New ongoing campaign hitting banks for months

As of March 2023, ThreatFabric’s cyber fraud analysts have been monitoring multiple ongoing Google Play Store dropper campaigns delivering the Android banking Trojan Anatsa, with over 30.000 installations. The threat actors behind this new wave of Anatsa showed interest in new institutions from the US, UK, and DACH region. Our fraud intelligence platform was able to confirm this dangerous malware family adding multiple Android banking apps from these regions as new targets.

Anatsa targets

ThreatFabric is aware of multiple confirmed fraud cases, with confirmed losses caused by Anatsa, due to the Trojan’s very advanced Device-Takeover capabilities, which are able to bypass a wide array of existing fraud control mechanisms.

The focus of the ongoing campaign is banks from US, UK, and DACH, while the target list of the malware contains almost 600 financial applications from all over the world. The actors behind Anatsa aim to steal credentials used to authorise customers in mobile banking applications and perform Device-Takeover Fraud (DTO) to initiate fraudulent transactions.

Anatsa capabilities

New targets, new focus

ThreatFabric has been monitoring Anatsa’s activity since its discovery in 2020. We have seen multiple changes in the actor’s areas of interest over the years, with continuous updates in target lists. This campaign is no exception: we see a strong shift towards targeting banking institutions in the DACH region, specifically in Germany. This focus is mirrored by the regions where the droppers used for distribution are released.

In the latest iteration of the campaign, with the introduction of the new dropper, our Fraud Intelligence portal identified 3 new German banking applications that were added to Anatsa’s overlay target list, which once again proves the current focus of the actors.

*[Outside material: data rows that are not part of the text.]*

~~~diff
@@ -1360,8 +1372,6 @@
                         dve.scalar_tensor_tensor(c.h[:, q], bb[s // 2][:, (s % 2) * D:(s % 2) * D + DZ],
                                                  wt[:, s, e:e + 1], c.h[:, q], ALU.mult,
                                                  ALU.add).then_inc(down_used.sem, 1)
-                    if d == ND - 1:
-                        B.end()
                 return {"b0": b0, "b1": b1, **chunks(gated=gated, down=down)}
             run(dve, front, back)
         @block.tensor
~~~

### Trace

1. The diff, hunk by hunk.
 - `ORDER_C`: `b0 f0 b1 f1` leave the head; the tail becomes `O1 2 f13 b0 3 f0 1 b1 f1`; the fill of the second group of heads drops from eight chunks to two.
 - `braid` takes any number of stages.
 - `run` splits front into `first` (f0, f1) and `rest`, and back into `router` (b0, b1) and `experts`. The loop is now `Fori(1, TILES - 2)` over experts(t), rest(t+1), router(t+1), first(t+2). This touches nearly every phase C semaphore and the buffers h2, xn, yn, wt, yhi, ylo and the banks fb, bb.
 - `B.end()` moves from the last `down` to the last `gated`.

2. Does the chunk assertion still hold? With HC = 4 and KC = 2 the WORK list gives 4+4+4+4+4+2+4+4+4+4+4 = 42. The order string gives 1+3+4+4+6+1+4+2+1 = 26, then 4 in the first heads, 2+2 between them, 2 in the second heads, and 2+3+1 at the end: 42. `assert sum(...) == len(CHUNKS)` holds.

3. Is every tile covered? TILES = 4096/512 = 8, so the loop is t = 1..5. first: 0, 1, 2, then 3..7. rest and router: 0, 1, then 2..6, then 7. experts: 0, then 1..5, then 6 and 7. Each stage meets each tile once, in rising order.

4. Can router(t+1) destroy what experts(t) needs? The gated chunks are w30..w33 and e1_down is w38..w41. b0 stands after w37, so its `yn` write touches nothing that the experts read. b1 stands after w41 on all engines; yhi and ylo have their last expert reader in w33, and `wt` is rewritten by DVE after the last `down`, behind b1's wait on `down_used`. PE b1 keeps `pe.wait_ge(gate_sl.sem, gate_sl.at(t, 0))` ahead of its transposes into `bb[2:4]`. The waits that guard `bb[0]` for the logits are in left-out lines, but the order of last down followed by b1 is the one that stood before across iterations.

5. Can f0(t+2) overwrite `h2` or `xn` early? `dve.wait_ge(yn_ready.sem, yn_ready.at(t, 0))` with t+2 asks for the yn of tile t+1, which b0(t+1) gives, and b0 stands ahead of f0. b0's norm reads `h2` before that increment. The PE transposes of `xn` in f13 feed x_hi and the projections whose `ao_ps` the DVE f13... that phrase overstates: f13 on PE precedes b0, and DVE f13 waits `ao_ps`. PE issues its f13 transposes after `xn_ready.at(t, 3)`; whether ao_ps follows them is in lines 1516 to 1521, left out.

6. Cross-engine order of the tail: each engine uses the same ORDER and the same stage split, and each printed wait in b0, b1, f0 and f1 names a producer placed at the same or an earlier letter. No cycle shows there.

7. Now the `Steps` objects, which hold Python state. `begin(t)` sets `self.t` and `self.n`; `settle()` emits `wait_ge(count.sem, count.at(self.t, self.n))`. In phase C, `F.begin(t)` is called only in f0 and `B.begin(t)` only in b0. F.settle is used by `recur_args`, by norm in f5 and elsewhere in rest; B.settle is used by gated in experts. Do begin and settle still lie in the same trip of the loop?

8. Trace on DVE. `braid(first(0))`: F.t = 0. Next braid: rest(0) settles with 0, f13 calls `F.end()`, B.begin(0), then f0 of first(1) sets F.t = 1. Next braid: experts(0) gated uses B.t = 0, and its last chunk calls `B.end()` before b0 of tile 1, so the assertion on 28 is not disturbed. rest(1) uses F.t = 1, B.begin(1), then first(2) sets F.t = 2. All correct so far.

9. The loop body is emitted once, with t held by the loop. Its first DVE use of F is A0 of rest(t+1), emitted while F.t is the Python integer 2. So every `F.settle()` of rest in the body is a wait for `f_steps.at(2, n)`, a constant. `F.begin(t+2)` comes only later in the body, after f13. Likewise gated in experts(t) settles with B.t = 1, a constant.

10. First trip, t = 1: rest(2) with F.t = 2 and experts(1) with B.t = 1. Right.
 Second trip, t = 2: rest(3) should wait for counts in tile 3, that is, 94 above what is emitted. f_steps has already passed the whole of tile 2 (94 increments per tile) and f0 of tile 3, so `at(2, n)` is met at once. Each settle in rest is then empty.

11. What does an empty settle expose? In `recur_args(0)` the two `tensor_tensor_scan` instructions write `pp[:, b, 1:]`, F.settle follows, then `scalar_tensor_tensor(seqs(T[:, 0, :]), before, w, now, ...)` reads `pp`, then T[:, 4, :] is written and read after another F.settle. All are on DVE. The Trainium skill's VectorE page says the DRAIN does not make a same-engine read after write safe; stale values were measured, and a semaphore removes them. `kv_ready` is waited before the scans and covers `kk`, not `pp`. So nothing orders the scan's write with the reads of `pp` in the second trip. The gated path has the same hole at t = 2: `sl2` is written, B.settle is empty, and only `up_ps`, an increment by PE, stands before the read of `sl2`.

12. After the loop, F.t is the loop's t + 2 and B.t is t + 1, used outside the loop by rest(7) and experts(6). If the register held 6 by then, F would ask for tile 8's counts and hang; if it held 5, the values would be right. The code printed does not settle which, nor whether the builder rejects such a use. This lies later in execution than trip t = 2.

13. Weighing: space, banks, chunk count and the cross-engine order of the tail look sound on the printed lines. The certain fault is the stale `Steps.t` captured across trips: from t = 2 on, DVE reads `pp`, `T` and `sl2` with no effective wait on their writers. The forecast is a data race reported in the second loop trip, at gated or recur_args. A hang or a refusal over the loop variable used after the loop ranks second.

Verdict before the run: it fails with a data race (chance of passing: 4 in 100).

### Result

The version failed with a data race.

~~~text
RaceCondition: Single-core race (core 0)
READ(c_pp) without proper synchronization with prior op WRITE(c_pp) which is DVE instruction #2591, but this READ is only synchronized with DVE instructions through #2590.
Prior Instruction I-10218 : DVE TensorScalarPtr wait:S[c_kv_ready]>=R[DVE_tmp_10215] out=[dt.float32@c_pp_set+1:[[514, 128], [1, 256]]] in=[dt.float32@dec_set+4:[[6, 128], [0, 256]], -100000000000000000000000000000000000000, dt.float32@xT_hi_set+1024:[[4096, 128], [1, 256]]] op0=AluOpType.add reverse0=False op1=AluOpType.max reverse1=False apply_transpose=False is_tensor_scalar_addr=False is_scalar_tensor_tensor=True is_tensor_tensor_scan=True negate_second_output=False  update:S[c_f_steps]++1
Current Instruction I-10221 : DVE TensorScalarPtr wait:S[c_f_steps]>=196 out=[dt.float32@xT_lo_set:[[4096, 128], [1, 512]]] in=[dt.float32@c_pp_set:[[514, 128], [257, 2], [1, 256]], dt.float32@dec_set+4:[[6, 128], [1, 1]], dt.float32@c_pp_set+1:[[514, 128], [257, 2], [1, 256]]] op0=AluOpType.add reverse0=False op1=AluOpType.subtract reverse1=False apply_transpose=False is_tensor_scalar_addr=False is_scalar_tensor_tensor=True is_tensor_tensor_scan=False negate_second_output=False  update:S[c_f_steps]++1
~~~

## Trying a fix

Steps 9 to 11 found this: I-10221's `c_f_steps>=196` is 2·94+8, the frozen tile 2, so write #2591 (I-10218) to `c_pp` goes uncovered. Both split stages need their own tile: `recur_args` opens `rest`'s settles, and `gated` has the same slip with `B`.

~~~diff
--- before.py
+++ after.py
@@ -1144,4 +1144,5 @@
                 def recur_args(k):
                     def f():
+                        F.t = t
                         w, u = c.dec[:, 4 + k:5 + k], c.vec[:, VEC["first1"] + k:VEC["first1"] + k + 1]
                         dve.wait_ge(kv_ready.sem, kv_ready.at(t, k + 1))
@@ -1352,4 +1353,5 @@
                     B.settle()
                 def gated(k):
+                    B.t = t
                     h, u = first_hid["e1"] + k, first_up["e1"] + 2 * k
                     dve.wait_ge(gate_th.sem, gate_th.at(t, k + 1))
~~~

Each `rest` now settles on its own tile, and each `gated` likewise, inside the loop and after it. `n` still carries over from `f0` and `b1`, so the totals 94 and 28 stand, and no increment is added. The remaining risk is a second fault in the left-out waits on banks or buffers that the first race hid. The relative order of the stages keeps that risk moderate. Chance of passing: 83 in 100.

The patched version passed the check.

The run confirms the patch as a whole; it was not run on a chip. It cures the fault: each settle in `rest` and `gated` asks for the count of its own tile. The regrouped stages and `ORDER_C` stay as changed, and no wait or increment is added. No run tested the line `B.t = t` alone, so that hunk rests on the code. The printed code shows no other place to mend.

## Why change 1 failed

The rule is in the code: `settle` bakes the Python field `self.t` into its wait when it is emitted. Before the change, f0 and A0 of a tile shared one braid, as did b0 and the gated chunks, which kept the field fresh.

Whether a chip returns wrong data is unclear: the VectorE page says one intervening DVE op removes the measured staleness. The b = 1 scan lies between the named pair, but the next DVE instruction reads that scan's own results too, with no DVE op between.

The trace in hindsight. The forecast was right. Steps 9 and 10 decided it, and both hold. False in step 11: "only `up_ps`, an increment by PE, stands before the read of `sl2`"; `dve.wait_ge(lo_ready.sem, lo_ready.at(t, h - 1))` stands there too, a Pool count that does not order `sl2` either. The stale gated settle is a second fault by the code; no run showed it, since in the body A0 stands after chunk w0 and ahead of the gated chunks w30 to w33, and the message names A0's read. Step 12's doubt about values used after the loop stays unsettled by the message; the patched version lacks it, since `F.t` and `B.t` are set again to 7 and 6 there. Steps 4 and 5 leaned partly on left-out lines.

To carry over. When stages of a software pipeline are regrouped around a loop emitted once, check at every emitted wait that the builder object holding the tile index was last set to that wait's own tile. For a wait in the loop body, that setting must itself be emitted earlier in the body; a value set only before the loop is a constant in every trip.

However, Anatsa remains active in the US and UK, just like in previous campaigns. Analysing the list of targeted applications, we see more than 90 new targeted applications compared to the last of last year, in August 2022. Anatsa’s actors added targets from Germany, Spain, Finland, South Korea, Singapore. While the droppers are not distributed in all of these countries, it definitely reveals plans to target those regions. It is likely part of the initial reconnaissance that will give the actors more insights into the internal structure of banking applications and the way apps need to interact in order to perform transfers; in addition, it can be possible that actors are trying to also target significant minorities that live in countries targeted by these droppers.

Targeted countries

If you are interested in the full list of Anatsa’s targeted banking applications and a personal briefing, please, contact us.

The campaign we report in this blog is not a usual one - it serves as an example of efforts actors make to deliver the malware to victims, at the same time increasing infection conversion and maintaining long-lasting campaigns. In the following sections, we explain our observations on the latest (still ongoing at the moment of writing this blog) Anatsa campaign.

5 droppers on Google Play in 4 months

It all started at the beginning of March 2023, when ThreatFabric detected the start of a new campaign by Anatsa after an approximate half-year hiatus. Our analysts were able to identify a dropper application on the Google Play Store used to deliver Anatsa on infected devices, posing as a PDF-reader application. 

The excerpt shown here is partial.